Data Scientist - Deep Learning (Hybrid)

Caris Life Sciences•Irving, TX

21h•Hybrid

About The Position

At Caris, we understand that cancer is an ugly word—a word no one wants to hear, but one that connects us all. That’s why we’re not just transforming cancer care—we’re changing lives. We introduced precision medicine to the world and built an industry around the idea that every patient deserves answers as unique as their DNA. Backed by cutting-edge molecular science and AI, we ask ourselves every day: “What would I do if this patient were my mom?” That question drives everything we do. But our mission doesn’t stop with cancer. We're pushing the frontiers of medicine and leading a revolution in healthcare—driven by innovation, compassion, and purpose. Join us in our mission to improve the human condition across multiple diseases. If you're passionate about meaningful work and want to be part of something bigger than yourself, Caris is where your impact begins. Position Summary Caris Life Sciences is seeking a creative, driven, and technically strong Data Scientist – Deep learning to join our Computational Pathology team. This role focuses on developing large-scale, generalizable machine learning models that learn rich representations from complex, high-dimensional data to support translational research and biomarker discovery. The successful candidate will play a central role in shaping Caris’ next-generation AI capabilities by designing scalable training pipelines, advancing representation learning approaches, and collaborating closely with scientific and clinical experts.

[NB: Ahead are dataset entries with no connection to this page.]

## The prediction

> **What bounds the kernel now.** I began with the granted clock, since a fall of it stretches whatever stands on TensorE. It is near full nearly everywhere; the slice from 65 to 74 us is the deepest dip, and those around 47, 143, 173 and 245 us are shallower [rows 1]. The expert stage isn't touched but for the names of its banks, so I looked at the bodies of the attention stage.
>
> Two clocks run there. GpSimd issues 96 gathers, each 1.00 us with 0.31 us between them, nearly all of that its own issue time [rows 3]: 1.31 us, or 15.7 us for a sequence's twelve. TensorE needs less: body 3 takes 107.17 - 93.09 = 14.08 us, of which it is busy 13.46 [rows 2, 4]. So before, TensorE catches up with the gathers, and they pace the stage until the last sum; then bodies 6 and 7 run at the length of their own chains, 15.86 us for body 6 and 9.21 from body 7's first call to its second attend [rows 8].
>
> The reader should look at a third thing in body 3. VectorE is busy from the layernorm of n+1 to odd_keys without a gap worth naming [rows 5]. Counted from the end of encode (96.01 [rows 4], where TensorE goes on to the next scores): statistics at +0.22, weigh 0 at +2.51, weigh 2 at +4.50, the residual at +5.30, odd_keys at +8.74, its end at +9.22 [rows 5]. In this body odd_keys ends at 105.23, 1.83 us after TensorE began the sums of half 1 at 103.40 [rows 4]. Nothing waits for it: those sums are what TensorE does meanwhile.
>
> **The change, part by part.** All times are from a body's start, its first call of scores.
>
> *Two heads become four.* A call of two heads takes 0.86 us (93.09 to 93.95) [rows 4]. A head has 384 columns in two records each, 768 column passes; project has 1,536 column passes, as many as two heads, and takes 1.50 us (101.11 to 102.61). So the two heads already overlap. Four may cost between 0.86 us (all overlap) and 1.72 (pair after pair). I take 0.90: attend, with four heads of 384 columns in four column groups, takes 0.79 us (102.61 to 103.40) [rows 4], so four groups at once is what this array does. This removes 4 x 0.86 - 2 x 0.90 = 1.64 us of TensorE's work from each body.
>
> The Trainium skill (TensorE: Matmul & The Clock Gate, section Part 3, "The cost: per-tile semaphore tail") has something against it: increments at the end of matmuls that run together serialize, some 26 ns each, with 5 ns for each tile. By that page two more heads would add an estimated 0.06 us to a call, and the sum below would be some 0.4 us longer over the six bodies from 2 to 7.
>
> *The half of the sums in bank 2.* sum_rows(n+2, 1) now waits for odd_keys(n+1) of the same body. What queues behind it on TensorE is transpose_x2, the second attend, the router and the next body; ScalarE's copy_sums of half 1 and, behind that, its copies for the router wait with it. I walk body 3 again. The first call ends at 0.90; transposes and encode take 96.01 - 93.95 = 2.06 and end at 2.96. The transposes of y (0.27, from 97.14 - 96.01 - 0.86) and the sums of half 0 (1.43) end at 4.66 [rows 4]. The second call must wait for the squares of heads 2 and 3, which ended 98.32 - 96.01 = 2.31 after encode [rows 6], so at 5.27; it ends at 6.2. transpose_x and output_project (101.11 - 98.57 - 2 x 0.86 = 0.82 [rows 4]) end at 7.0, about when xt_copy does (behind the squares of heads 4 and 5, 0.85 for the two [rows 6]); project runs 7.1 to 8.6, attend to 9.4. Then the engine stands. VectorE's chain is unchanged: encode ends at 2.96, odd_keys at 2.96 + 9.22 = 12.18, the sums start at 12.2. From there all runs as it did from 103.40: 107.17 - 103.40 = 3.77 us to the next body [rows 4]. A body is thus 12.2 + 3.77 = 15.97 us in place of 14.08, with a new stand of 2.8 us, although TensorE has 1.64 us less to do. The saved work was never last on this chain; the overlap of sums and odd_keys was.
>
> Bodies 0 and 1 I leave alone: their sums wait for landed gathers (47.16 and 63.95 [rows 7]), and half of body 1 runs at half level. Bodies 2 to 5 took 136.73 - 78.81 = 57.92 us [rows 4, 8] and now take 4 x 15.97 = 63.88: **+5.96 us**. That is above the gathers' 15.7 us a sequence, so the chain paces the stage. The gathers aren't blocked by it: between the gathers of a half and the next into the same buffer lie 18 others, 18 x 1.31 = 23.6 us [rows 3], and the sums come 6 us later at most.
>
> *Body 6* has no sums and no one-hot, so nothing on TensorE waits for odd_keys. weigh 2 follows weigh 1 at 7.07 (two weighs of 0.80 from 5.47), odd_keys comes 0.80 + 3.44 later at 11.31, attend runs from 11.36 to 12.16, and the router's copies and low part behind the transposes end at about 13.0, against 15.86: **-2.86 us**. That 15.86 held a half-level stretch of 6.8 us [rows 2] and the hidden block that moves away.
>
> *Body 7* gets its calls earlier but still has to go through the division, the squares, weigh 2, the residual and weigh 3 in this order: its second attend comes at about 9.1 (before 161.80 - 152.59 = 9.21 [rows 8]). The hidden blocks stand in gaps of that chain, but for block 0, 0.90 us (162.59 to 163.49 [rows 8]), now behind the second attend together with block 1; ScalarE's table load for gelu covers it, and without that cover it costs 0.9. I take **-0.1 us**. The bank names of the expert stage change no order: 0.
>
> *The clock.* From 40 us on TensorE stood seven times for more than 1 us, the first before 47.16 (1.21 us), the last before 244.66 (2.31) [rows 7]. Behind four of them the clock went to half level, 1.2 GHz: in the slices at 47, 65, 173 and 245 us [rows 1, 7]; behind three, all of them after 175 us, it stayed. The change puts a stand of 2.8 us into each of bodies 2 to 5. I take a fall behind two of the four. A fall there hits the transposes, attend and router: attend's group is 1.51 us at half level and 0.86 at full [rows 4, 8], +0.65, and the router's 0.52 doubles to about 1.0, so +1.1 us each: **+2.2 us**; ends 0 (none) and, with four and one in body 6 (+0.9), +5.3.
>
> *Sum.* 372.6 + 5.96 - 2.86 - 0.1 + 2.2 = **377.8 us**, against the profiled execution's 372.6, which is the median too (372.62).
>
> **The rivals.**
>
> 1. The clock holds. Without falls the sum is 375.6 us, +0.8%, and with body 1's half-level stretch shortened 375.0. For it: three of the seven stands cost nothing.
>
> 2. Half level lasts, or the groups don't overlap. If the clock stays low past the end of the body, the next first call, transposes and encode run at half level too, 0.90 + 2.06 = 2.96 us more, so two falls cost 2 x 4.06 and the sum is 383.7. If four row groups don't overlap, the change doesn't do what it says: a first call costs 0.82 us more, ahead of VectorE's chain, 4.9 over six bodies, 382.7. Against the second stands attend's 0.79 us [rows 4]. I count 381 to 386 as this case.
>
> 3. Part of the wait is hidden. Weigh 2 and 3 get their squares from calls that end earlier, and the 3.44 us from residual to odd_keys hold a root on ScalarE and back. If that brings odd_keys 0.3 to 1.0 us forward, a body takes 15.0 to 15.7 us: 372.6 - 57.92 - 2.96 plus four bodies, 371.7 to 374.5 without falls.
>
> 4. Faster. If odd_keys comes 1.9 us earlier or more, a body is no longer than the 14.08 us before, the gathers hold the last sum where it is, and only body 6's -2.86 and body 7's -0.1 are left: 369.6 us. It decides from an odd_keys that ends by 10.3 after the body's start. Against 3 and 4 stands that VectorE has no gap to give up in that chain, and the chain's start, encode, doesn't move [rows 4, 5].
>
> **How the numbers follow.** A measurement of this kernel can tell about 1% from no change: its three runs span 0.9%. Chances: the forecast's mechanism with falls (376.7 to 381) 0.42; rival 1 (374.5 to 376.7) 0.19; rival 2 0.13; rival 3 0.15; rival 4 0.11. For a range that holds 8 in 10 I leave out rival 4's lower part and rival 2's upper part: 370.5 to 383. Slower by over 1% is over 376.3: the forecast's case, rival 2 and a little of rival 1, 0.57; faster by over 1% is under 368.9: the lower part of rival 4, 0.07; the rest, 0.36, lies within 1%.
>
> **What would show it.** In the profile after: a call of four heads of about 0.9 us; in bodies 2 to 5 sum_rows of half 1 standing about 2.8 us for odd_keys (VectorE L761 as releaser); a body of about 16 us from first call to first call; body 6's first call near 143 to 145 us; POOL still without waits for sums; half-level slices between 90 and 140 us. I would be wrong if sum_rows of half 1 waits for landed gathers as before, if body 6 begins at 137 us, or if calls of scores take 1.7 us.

This position is ideal for individuals with a strong background in deep learning, transformer-based architectures, and computational pathology, who are excited about building foundation-level modeling frameworks rather than task-specific solutions.

Requirements

PhD in Computer Science, Data Science, Computational Biology, Bioinformatics, Engineering, Mathematics, or a related quantitative field with exposure to biological or medical data.
0–4 years of experience applying machine learning or deep learning in research or industry settings (postdoctoral experience acceptable).
Strong understanding of deep learning model training, optimization, and evaluation.
Hands-on experience with transformer-based models, including both language-focused and vision-focused architectures.
Proficiency in Python and PyTorch.
Hands-on experience with distributed training (e.g., PyTorch DDP, multi-GPU or multi-node workflows).
Experience working in Linux environments and using Git for version control.
Ability to work with large datasets and complex data pipelines.
Strong written and verbal communication skills.

Nice To Haves

Background in computational pathology or experience working with large-scale imaging data.
Experience training large representation models or foundation models.
Familiarity with self-supervised and representation learning techniques, such as contrastive learning, DINO-style approaches, or related methods.
Experience working with multiple data sources in unified modeling frameworks.
Experience with cloud-based machine learning environments, including distributed training workflows (e.g., AWS, SageMaker).
Strong engineering mindset with attention to reproducibility, scalability, and model robustness.
Background in biomedical, translational, or applied research environments.

Responsibilities

Design, train, and evaluate foundation-style machine learning models that learn robust and reusable representations from large-scale datasets.
Develop and maintain scalable model training infrastructure using PyTorch and distributed training paradigms (e.g., multi-GPU and multi-node setups).
Train and adapt transformer-based architectures for representation learning across diverse data sources.
Apply self-supervised, weakly supervised, and representation learning techniques to leverage partially labeled or unlabeled data.
Build flexible modeling frameworks capable of integrating multiple data sources and heterogeneous signals.
Collaborate with pathologists, scientists, and engineers to ensure models are biologically meaningful and aligned with translational research goals.
Process, curate, and analyze large, complex datasets using efficient and reproducible workflows.
Support exploratory analyses, downstream modeling, and internal research initiatives using learned representations.
Contribute to internal technical documentation, research outputs, and long-term modeling strategy.
Follow best practices in software engineering, experiment tracking, and collaborative model development.